Editorial decisions for this edition

These were open questions in the first draft. They are now locked for the Spring 2026 edition. Subsequent editions can revisit, but a single edition holds these constant.

  • Code language: Python only. Earlier course editions juggled Python and R, which made every chapter longer than it needed to be and every example shallower than it could be. The book is Python-only; principles transfer.
  • CLI agent: Claude Code, with brief footnotes for alternatives. The CLI chapters are written against Claude Code — installation, CLAUDE.md, skills, headless mode. Cursor / Codex / Aider get one-paragraph mentions where they differ usefully. The principles transfer.
  • Format: web-first. The book is built and read on the web. A print edition is the print editor’s problem to derive from a frozen snapshot — we do not pre-emptively cripple the web version with print-friendly compromises (no width-limited graphs, hero sections stay, embeds stay).
  • Versioning: yearly spring edition. The book is updated once a year, in spring, dated and labelled — e.g. Spring 2026, 26 April 2026. The model snapshot lives in versions.qmd and is the first place to update each year. Inter-edition errata go in the GitHub issue tracker.
  • Econometrics review: brief, with a textbook redirect.
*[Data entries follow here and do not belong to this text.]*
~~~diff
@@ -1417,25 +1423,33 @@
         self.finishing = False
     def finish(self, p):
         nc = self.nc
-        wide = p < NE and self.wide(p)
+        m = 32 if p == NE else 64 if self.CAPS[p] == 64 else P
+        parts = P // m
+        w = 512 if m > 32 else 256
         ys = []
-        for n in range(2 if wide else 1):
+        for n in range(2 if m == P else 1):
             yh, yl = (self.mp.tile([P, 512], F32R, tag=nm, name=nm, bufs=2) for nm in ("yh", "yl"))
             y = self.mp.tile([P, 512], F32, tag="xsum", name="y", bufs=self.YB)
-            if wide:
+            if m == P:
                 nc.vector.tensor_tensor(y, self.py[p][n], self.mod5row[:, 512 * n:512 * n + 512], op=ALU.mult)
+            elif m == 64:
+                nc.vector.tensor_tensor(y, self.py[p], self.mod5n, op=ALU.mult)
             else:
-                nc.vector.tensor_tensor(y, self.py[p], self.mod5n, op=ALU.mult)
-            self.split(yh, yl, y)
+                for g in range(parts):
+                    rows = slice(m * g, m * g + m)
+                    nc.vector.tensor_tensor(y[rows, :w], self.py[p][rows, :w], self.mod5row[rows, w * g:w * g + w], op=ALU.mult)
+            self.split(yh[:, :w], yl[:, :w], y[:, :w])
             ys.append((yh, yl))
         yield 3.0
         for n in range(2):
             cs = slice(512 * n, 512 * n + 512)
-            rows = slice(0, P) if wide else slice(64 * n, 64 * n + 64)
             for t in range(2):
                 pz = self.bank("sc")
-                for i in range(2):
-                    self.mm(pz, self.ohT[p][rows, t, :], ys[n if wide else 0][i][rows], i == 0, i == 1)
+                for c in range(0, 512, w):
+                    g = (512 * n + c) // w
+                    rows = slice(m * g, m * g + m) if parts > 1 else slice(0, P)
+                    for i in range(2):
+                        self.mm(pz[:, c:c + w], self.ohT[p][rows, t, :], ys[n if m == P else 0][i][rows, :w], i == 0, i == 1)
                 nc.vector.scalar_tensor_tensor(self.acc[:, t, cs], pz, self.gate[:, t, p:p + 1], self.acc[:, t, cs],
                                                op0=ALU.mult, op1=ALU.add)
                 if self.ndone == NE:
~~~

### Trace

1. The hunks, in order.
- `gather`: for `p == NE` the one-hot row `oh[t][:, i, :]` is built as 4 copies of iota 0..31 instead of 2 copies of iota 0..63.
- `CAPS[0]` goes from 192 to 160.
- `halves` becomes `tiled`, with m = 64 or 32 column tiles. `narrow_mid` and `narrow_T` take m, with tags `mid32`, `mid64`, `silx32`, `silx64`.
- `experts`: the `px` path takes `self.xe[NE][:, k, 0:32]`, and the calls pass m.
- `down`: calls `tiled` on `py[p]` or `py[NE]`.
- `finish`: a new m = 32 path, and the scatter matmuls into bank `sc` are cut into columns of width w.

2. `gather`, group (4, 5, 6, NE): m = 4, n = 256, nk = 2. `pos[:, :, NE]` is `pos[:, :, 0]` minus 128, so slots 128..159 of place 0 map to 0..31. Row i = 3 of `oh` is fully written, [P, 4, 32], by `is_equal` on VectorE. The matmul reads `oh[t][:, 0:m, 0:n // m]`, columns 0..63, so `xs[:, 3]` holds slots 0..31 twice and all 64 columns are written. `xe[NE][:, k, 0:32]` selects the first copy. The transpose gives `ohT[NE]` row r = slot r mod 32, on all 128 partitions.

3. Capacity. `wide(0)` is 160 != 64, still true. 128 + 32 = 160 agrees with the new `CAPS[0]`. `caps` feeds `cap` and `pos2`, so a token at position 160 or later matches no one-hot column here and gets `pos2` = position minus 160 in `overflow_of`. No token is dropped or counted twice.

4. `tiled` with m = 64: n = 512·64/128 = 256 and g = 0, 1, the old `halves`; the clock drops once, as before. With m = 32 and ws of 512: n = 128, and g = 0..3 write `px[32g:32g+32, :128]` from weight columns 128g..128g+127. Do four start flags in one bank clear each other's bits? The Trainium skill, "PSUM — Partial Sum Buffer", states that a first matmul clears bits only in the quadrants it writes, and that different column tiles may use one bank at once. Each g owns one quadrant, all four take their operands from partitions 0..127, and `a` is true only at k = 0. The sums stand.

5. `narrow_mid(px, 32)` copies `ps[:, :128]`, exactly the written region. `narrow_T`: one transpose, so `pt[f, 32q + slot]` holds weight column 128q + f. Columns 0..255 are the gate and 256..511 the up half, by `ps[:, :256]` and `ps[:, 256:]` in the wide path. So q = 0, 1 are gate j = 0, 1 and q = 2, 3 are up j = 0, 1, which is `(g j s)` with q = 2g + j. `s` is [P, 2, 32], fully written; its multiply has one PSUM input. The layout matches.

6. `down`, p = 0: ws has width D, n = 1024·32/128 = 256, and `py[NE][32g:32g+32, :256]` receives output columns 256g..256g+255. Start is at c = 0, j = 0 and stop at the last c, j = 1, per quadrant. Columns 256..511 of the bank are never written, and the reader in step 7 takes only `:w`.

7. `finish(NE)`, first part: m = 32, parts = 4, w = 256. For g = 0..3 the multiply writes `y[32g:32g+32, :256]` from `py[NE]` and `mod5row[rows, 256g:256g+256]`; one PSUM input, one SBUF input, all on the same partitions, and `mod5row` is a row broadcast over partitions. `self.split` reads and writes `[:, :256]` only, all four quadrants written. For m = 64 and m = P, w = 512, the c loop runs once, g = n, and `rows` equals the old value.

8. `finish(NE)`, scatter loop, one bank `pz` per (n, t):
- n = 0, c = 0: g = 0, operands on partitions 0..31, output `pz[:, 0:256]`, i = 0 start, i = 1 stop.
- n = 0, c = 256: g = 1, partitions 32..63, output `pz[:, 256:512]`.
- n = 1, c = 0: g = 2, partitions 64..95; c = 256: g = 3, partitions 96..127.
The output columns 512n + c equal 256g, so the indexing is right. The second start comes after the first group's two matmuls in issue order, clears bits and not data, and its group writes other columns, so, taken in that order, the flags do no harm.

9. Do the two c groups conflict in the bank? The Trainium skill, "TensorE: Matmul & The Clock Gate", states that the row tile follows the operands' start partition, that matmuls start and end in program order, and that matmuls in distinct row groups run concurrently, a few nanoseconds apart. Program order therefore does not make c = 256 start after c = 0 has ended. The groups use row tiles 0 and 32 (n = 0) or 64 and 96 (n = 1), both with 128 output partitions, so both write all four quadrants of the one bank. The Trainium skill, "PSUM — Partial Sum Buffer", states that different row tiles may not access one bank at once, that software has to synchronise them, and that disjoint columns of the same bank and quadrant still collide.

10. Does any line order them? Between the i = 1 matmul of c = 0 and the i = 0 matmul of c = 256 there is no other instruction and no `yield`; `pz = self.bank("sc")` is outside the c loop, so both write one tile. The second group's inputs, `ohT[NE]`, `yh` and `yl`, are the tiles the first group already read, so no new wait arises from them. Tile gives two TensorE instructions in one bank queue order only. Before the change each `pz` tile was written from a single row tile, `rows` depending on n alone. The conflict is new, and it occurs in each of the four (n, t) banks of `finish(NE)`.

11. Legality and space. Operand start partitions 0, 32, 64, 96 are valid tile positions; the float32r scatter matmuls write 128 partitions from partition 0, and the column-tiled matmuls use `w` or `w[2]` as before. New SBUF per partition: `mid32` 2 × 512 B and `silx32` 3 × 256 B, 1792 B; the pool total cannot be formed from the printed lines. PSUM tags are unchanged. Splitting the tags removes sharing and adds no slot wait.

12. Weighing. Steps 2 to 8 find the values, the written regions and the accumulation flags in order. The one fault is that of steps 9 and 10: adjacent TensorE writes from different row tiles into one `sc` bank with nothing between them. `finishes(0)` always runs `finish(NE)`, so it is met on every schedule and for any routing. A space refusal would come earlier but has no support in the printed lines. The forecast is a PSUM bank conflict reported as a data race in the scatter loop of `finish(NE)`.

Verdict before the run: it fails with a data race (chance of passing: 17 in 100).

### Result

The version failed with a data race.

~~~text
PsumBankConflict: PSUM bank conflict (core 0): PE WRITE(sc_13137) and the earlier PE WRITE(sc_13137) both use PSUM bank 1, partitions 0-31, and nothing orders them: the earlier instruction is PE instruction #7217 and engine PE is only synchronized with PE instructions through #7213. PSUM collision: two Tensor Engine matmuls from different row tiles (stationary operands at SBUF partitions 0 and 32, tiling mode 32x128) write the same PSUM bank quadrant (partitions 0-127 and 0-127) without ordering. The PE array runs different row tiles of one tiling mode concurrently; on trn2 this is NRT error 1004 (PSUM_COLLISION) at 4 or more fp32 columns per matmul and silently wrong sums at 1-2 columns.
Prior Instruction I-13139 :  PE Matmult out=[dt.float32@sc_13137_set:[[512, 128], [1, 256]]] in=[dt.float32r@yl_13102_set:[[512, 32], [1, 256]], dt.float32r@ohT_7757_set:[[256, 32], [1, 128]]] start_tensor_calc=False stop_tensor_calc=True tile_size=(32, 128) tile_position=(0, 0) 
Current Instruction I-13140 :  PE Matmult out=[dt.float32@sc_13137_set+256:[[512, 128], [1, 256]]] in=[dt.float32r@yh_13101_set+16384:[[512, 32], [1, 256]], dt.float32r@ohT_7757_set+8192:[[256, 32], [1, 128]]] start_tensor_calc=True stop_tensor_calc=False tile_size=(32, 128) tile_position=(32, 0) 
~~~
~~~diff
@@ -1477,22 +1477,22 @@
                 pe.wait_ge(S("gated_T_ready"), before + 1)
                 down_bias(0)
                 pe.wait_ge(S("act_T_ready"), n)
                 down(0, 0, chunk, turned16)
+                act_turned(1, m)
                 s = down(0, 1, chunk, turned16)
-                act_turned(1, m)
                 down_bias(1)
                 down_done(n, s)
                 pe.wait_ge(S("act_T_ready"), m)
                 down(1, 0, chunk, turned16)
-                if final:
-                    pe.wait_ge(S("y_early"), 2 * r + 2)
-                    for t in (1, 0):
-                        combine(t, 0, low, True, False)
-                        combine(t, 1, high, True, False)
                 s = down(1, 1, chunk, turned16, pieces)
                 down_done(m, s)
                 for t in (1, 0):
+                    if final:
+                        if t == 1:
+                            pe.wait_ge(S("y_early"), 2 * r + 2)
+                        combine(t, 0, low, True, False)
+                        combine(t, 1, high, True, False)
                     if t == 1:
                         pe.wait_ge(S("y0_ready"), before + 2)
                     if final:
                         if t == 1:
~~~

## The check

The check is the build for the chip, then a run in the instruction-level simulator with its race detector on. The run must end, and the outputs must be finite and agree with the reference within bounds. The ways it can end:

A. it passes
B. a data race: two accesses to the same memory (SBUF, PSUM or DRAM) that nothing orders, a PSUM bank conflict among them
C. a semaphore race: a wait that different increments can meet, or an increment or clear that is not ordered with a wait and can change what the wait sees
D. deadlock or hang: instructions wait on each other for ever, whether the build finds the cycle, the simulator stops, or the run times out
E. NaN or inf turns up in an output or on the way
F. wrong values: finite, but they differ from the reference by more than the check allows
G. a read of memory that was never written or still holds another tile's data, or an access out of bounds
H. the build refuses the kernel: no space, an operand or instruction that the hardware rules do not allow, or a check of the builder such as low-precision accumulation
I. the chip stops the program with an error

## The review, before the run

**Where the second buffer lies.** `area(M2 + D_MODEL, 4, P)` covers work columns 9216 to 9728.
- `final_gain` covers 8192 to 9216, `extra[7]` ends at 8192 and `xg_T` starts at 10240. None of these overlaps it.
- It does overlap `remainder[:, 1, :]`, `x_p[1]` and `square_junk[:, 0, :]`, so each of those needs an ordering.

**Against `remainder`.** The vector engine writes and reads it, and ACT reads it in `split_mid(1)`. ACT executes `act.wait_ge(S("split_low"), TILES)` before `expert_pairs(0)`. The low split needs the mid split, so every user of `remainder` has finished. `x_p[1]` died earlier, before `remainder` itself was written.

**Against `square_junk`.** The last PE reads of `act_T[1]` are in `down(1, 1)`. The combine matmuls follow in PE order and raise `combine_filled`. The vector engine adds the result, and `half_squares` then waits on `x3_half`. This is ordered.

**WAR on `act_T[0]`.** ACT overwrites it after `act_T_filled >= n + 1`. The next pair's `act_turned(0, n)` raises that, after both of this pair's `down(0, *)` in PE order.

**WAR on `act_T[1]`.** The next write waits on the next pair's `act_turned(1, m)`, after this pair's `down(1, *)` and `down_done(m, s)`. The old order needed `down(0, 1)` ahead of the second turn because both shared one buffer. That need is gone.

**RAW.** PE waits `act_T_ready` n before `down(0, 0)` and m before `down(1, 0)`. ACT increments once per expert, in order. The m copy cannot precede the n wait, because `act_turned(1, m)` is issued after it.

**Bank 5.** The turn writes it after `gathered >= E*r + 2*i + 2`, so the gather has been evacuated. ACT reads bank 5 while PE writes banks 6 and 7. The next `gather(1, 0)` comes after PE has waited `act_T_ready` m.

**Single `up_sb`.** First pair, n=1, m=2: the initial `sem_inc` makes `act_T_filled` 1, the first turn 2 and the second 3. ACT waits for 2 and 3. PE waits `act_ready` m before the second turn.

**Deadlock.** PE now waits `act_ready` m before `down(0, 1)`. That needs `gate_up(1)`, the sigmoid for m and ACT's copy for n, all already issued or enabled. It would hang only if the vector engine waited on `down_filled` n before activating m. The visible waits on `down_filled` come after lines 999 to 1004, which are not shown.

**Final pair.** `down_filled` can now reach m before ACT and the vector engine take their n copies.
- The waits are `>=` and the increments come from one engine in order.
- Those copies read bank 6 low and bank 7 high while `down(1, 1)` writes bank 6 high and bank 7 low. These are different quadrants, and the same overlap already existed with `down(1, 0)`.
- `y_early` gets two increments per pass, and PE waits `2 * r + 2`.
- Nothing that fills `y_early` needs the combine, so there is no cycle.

Parts V and VII brush against DiD, IV, and selection-on-observables. The book covers the workflow — how AI helps, where it bluffs — and assumes the reader knows the method, or is willing to follow the redirect to Békés & Kézdi (2021) for it.
  • Chapter length: short. Many short single-idea chapters, not few long bundled ones. As content gets fleshed out, prefer splitting over merging.